Sur le plan du choix des aliments, on peut conseiller en particulier (liste délicate et bien sûr non exhaustive) : l’avocat, l’asperge, la laitue, la betterave, le maïs ; la courgette, le brocoli, le chou, le haricot vert, l’épinard, le petit pois, la carotte, la pomme de terre, le riz, les champignons ; les herbes aromatiques (persil, basilic, ciboulette…) ; les oignons et l’ail ; l’huile d’olive ; la crème de lait ; les œufs et le poisson ; le fromage de chèvre ; la pomme, la poire, la banane, la pêche, la datte et la figue ; le thé vert ; l'eau minérale alcaline.

Il est également plus que souhaitable de : boire abondamment de l’eau pure, en fin de repas et en dehors des repas (elle a notamment pour intérêt de rincer la bouche et de diluer les charges acides) ; ne rien manger entre les repas : cette hygiène de vie a de multiples intérêts ; bannir les confiseries et les sodas ; consommer les (purs) jus de fruits avec modération ; limiter le plus possible la consommation de crèmes glacées et de pâtisseries.
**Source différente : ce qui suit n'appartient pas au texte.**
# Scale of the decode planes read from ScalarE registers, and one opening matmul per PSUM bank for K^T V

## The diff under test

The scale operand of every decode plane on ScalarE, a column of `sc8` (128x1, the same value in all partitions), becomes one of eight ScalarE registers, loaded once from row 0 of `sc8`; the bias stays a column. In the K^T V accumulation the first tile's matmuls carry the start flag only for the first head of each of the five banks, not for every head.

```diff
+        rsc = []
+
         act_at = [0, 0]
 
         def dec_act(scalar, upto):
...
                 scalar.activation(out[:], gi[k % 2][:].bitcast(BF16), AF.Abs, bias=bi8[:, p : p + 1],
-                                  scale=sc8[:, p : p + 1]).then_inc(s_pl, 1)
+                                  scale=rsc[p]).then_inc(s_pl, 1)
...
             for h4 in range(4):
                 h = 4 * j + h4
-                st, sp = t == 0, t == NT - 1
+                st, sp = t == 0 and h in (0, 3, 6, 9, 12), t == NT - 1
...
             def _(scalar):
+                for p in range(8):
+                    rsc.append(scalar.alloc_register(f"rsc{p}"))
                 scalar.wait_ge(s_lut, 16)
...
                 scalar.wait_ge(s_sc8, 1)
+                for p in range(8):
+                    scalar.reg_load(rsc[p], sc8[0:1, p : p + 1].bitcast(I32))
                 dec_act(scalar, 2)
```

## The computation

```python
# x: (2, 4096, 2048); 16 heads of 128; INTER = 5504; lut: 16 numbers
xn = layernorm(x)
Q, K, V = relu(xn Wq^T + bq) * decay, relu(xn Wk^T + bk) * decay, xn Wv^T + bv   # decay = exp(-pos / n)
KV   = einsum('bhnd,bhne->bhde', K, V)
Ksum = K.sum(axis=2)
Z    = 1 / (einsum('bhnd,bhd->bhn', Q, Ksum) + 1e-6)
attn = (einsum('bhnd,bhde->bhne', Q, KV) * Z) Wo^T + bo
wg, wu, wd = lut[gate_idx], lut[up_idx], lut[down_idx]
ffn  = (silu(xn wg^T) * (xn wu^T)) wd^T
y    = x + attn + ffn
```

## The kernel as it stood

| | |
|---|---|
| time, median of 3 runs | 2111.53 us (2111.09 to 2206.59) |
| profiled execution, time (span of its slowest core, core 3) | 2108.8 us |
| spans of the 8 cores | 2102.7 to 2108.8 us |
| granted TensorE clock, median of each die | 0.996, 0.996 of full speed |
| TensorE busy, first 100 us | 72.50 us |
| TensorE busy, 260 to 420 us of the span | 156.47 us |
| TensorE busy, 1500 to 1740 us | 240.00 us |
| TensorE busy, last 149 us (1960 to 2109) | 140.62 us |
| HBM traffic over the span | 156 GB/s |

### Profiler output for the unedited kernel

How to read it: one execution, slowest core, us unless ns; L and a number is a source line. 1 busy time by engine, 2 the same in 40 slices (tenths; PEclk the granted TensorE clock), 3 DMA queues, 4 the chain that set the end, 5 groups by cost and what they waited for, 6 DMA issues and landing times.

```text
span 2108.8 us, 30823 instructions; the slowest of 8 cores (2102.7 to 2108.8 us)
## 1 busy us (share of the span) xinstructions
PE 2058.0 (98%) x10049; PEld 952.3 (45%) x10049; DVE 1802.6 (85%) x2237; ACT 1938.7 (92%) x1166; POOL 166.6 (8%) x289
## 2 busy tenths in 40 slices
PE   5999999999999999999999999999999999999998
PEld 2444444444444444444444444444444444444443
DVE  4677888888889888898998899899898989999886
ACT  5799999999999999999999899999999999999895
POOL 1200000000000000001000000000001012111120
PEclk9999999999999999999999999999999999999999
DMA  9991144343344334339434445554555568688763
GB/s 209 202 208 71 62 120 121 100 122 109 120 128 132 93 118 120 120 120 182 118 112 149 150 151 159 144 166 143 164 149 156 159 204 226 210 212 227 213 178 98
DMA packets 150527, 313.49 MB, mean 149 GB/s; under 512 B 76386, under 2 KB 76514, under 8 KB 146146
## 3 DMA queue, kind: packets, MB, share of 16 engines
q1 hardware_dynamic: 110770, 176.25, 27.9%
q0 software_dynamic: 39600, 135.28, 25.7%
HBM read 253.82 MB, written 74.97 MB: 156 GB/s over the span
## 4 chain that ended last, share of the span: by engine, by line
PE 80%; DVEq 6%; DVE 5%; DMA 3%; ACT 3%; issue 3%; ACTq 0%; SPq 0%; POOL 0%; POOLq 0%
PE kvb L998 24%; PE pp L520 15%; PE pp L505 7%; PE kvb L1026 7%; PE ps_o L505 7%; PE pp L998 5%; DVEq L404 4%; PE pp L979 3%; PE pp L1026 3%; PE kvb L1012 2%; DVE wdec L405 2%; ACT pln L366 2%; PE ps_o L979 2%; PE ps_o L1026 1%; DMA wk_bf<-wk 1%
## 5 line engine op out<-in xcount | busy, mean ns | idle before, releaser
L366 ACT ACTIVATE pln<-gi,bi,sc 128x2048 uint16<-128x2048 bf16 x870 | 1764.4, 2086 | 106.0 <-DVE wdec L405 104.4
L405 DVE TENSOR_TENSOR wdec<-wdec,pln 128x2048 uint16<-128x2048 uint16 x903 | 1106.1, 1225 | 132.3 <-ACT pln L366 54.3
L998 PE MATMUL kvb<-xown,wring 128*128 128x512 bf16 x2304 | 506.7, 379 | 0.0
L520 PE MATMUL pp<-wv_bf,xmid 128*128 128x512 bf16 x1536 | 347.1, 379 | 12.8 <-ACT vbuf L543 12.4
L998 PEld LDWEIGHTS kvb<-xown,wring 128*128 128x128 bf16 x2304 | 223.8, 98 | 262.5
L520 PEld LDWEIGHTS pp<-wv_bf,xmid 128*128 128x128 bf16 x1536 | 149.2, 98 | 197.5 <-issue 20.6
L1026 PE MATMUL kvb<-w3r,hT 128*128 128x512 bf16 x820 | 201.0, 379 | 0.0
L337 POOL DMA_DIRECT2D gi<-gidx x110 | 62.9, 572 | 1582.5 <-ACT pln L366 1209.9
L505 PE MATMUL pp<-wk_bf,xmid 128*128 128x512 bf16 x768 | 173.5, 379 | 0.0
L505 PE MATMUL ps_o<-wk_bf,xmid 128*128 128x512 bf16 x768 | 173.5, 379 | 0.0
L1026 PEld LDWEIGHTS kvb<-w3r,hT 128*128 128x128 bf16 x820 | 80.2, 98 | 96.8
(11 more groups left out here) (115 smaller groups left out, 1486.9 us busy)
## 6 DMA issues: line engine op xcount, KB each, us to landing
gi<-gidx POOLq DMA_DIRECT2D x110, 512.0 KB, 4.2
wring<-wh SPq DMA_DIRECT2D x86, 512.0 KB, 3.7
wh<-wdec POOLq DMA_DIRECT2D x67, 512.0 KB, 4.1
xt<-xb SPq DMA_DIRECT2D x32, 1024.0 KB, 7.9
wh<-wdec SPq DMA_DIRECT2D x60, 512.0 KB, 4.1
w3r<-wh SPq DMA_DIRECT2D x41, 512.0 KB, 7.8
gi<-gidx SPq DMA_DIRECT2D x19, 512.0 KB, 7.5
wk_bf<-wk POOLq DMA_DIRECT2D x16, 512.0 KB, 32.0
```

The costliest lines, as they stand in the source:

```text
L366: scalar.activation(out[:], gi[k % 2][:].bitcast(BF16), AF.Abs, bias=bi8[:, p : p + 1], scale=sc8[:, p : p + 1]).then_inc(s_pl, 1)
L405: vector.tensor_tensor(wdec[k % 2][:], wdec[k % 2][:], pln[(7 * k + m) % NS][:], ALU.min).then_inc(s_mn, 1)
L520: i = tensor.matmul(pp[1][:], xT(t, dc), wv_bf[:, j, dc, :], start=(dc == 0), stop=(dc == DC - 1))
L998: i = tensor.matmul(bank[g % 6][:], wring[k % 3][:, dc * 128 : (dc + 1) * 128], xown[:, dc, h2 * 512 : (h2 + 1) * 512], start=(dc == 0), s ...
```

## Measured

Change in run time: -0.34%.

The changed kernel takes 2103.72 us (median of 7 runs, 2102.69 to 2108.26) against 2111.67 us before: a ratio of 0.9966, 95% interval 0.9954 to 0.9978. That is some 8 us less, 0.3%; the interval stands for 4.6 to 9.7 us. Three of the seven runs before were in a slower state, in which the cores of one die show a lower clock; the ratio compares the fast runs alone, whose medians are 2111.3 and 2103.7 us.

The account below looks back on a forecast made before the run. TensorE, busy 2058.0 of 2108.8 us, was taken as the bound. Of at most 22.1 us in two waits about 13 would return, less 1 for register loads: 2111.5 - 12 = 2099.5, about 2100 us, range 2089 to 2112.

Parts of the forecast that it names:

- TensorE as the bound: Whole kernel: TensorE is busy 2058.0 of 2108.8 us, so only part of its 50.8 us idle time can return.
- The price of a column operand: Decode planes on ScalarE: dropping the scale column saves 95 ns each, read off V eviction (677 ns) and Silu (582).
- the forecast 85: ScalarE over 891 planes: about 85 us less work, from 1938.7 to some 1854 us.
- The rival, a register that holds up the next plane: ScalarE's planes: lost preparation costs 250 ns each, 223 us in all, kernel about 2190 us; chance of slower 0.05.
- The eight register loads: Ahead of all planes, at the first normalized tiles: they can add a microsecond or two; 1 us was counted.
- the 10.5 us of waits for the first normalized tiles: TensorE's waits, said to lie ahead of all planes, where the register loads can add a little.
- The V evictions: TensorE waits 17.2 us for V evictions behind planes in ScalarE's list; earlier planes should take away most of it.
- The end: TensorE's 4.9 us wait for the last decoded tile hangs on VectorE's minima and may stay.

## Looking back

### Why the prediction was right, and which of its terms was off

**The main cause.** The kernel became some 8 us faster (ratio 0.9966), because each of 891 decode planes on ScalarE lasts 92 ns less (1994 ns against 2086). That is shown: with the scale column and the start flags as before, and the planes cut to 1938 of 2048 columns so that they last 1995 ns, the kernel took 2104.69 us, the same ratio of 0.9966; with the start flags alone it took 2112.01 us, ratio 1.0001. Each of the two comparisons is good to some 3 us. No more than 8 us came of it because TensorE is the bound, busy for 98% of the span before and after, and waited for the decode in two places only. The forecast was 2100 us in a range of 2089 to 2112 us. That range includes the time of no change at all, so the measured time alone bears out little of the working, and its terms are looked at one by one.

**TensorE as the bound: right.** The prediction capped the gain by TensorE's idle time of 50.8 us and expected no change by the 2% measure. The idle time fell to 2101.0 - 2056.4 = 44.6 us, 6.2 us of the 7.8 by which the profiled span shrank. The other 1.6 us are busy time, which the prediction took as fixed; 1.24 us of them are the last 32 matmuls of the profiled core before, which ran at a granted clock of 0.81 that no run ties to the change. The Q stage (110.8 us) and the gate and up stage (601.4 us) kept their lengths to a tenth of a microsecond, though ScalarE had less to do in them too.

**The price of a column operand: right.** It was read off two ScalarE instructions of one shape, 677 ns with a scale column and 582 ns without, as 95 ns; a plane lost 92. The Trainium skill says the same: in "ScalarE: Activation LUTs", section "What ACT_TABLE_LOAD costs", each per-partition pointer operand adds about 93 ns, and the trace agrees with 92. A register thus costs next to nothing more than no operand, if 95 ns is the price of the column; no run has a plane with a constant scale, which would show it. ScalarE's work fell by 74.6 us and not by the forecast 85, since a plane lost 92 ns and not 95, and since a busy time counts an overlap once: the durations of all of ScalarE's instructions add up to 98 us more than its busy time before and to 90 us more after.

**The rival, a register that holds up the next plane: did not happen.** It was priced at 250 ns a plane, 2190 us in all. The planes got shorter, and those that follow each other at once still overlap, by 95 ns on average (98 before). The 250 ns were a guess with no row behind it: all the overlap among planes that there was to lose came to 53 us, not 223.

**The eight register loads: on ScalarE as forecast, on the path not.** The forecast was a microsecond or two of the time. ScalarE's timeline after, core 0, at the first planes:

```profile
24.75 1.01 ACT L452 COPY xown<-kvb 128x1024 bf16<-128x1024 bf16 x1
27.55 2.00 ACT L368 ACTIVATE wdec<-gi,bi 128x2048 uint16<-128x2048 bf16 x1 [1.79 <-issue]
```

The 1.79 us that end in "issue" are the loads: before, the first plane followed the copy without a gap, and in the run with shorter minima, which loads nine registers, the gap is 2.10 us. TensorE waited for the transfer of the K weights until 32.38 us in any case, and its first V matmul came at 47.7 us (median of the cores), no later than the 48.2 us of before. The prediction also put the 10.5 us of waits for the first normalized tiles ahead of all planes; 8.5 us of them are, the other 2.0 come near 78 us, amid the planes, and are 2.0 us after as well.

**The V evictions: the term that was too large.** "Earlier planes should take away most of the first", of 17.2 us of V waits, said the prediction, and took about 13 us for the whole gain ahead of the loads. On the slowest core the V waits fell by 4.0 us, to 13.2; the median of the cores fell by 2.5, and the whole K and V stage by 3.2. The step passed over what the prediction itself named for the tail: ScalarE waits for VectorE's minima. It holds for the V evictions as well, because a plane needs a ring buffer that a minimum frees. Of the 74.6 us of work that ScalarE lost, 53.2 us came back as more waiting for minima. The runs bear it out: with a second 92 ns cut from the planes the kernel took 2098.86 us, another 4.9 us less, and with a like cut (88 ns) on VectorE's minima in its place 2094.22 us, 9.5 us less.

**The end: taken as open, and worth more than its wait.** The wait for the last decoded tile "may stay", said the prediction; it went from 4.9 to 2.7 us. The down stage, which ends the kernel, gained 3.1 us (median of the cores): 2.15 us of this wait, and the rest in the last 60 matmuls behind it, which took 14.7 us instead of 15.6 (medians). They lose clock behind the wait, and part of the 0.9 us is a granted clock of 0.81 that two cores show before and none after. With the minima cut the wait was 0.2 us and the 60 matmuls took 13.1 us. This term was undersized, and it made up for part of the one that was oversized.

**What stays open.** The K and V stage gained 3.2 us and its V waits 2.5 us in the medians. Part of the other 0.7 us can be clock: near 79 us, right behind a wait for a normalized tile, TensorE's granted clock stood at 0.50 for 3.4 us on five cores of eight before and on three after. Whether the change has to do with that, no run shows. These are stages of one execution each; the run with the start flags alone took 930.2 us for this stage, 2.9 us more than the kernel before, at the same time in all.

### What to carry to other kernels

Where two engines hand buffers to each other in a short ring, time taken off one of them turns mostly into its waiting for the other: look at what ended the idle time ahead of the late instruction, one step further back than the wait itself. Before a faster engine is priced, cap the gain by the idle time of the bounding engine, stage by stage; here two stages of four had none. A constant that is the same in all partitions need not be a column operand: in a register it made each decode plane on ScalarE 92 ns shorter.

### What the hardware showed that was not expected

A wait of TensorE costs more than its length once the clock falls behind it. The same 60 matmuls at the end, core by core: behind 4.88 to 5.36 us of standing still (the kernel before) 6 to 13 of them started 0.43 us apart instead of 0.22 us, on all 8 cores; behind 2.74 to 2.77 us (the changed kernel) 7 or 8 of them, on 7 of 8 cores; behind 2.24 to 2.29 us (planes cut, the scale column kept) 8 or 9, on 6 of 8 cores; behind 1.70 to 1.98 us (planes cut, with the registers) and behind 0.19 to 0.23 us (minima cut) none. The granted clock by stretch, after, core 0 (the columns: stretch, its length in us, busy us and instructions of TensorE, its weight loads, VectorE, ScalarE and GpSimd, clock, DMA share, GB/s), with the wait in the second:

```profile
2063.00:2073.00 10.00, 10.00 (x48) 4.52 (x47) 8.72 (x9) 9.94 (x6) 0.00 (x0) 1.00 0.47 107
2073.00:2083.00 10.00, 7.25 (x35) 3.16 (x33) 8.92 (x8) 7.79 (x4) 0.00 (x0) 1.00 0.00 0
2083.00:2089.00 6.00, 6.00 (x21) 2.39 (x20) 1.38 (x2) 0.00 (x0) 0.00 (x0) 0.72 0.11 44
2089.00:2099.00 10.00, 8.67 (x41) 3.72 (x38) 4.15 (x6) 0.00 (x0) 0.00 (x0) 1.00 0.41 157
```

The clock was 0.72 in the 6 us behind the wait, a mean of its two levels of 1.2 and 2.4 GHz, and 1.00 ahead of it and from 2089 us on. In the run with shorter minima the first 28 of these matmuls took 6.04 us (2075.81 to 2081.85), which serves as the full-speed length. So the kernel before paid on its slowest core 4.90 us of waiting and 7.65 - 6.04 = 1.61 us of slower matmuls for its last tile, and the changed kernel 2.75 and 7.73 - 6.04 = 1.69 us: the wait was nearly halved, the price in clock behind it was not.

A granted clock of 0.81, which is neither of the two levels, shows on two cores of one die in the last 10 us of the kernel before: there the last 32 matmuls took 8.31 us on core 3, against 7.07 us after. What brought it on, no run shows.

Cela demande quelques efforts, bien sûr, mais quel bénéfice en fin de compte ! Une alimentation qui respecte ces principes généraux apporte un meilleur sommeil, une meilleure forme physique et mentale, et permet – à condition d’y adjoindre de l’exercice physique régulier - de tendre vers un indice de masse corporelle (IMC : rapport du poids en kilos et du carré de la taille en mètre) entre 18,5 et 25, ce qui est déjà une bonne base préventive.